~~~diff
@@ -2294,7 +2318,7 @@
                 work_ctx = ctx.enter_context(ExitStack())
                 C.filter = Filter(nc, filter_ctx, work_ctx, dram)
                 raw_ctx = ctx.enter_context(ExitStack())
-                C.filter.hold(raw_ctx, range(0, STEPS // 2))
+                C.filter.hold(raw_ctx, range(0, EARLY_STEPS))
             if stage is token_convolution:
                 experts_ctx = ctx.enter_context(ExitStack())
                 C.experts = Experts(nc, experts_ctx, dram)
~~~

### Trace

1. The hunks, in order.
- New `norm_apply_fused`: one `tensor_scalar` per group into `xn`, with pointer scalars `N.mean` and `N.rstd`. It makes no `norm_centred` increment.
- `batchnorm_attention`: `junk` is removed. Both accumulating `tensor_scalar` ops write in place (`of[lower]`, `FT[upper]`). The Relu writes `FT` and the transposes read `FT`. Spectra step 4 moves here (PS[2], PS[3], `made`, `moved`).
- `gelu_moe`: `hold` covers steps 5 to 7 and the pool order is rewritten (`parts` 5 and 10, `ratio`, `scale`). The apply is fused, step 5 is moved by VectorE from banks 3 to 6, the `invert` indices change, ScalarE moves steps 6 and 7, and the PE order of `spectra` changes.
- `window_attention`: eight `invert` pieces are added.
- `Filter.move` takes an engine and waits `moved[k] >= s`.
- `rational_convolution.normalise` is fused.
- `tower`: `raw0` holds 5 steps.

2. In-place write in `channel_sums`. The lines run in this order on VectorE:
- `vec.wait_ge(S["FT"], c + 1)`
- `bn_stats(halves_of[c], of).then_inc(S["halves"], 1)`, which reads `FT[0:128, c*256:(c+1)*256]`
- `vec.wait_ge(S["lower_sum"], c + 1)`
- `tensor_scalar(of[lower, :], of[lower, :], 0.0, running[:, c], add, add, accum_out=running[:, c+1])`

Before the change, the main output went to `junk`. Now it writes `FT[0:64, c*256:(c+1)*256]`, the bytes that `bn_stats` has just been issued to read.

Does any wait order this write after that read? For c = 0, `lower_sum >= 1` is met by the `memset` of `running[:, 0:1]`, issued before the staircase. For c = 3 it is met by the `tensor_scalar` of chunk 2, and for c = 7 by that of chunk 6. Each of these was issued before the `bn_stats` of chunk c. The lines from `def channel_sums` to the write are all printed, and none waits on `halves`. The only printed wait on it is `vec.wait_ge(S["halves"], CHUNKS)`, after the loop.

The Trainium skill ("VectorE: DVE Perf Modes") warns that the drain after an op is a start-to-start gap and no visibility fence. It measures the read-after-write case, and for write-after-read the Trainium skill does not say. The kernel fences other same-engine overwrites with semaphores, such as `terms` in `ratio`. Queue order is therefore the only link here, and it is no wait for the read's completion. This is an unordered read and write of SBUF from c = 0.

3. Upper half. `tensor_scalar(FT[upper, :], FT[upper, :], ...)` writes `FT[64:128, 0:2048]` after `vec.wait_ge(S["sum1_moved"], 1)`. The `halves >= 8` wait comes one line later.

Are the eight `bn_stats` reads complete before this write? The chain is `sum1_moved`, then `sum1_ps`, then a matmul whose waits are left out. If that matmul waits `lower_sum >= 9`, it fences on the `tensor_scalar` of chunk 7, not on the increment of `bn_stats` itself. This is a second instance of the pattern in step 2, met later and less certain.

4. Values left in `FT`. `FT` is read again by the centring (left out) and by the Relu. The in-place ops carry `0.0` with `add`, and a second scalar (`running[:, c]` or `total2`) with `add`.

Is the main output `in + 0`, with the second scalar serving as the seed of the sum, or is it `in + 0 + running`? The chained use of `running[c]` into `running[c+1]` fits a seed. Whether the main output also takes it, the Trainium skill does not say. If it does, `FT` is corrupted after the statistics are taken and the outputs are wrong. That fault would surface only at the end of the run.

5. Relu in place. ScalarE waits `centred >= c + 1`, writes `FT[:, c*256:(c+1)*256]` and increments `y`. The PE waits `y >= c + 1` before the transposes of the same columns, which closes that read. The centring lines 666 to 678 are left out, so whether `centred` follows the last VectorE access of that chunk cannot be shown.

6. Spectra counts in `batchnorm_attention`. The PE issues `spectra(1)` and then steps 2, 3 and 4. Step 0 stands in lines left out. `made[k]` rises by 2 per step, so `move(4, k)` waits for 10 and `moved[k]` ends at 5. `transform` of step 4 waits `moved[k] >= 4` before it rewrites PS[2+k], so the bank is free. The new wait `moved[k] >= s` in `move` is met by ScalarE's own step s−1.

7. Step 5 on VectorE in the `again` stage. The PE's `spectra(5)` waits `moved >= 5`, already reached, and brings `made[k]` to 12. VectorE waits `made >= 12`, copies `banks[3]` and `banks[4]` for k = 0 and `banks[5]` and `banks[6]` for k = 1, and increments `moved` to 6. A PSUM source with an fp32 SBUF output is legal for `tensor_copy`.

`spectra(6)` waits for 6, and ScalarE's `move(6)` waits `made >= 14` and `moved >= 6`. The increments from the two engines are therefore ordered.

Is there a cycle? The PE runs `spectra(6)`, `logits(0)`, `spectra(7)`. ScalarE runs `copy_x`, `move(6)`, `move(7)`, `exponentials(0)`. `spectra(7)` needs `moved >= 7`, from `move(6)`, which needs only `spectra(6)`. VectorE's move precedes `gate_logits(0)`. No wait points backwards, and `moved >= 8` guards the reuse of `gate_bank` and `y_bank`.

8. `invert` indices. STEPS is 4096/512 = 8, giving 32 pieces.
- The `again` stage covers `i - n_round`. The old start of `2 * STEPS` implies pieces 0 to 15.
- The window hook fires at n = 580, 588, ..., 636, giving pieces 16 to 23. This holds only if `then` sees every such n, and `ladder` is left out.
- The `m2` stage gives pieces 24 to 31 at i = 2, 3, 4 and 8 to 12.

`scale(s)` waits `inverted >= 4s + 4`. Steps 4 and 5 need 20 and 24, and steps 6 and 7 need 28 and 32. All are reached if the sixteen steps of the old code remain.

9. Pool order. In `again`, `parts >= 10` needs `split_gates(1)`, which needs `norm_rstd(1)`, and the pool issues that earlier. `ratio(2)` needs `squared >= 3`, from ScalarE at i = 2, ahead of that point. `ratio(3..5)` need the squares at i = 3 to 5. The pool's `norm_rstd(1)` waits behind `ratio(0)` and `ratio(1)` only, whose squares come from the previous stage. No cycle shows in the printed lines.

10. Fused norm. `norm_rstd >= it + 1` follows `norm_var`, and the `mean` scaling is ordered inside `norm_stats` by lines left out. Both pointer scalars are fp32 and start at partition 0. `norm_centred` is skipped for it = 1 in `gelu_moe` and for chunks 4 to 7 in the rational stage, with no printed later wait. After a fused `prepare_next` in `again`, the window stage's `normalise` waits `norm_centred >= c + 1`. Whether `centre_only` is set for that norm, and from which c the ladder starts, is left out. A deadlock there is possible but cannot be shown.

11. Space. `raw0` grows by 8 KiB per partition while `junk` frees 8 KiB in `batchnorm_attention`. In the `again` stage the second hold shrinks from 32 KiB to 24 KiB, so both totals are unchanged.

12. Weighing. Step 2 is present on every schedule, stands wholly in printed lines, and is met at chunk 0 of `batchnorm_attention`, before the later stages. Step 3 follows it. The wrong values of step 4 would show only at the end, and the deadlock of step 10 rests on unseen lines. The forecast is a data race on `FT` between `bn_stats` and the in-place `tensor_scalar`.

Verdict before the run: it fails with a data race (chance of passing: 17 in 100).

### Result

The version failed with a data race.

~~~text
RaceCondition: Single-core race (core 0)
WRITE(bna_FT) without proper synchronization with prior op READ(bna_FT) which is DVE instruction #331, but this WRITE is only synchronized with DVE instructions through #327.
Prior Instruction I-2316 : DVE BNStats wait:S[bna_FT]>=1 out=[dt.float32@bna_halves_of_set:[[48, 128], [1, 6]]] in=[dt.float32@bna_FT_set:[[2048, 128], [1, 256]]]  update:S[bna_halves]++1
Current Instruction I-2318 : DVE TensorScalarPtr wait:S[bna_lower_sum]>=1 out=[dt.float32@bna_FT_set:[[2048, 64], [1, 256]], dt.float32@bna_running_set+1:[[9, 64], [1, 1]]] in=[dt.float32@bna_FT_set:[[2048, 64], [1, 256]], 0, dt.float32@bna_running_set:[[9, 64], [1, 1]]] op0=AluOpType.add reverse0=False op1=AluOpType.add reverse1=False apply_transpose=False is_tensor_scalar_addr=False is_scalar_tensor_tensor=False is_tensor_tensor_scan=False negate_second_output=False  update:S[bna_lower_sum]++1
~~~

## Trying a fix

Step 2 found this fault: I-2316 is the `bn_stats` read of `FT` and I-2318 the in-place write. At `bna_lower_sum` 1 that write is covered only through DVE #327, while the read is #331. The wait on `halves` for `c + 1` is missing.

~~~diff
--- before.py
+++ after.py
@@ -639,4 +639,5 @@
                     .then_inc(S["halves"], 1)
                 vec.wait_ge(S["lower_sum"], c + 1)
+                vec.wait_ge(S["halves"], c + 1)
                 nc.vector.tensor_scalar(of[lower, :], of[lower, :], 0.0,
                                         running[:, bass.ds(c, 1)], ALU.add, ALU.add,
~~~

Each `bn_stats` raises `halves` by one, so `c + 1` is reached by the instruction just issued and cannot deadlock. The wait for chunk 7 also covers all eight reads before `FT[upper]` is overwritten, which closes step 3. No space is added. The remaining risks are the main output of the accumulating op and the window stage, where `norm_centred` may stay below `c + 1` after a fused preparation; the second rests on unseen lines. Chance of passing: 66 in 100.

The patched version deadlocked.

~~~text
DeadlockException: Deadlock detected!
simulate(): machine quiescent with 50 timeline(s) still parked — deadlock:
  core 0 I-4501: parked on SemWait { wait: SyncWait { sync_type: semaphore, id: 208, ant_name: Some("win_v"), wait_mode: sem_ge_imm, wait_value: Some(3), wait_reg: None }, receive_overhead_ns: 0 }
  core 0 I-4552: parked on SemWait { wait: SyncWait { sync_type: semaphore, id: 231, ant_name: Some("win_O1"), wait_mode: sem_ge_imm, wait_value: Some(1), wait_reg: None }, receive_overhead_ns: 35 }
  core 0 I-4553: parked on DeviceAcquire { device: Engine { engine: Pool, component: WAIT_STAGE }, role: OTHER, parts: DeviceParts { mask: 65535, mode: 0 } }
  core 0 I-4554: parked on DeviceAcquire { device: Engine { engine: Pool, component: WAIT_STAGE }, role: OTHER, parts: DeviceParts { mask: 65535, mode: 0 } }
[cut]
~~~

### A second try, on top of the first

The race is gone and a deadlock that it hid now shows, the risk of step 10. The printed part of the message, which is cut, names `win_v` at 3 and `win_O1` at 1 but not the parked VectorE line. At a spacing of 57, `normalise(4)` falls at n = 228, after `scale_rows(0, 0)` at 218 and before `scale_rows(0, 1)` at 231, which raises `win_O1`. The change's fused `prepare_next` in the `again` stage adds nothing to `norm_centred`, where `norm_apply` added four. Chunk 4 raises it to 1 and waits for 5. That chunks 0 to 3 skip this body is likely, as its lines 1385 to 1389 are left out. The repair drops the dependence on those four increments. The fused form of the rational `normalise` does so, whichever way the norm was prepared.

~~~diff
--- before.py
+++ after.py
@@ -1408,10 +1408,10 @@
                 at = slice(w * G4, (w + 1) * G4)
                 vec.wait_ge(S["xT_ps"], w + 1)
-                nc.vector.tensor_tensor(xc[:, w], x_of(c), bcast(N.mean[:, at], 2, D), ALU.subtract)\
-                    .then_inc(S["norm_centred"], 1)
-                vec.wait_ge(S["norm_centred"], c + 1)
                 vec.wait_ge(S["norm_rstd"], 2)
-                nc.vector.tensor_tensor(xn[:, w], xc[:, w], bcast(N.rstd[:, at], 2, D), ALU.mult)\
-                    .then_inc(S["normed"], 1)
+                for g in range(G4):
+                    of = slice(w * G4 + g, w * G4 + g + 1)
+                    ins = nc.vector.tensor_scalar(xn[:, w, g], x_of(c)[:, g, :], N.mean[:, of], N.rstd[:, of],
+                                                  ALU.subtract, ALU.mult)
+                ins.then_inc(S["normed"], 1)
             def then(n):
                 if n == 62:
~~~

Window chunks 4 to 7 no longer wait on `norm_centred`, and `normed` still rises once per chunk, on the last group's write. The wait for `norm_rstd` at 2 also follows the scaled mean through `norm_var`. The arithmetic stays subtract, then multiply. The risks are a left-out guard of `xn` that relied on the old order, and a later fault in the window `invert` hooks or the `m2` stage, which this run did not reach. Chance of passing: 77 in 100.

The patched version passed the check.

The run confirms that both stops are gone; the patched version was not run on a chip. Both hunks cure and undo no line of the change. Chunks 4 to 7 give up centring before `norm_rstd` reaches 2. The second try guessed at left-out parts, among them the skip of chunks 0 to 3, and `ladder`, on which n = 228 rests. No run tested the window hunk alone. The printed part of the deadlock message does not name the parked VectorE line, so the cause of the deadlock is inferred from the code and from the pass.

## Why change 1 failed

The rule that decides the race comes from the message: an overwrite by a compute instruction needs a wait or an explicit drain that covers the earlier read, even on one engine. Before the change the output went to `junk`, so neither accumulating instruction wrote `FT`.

========================

## WORK TO BE COMPLETED
Wherever a line of the listing above contains the string "holds", copy that line.

## TASK SOLUTION
- `tower`: `raw0` holds 5 steps.
- The window hook fires at n = 580, 588, ..., 636, giving pieces 16 to 23. This holds only if `then` sees every such n, and `ladder` is left out.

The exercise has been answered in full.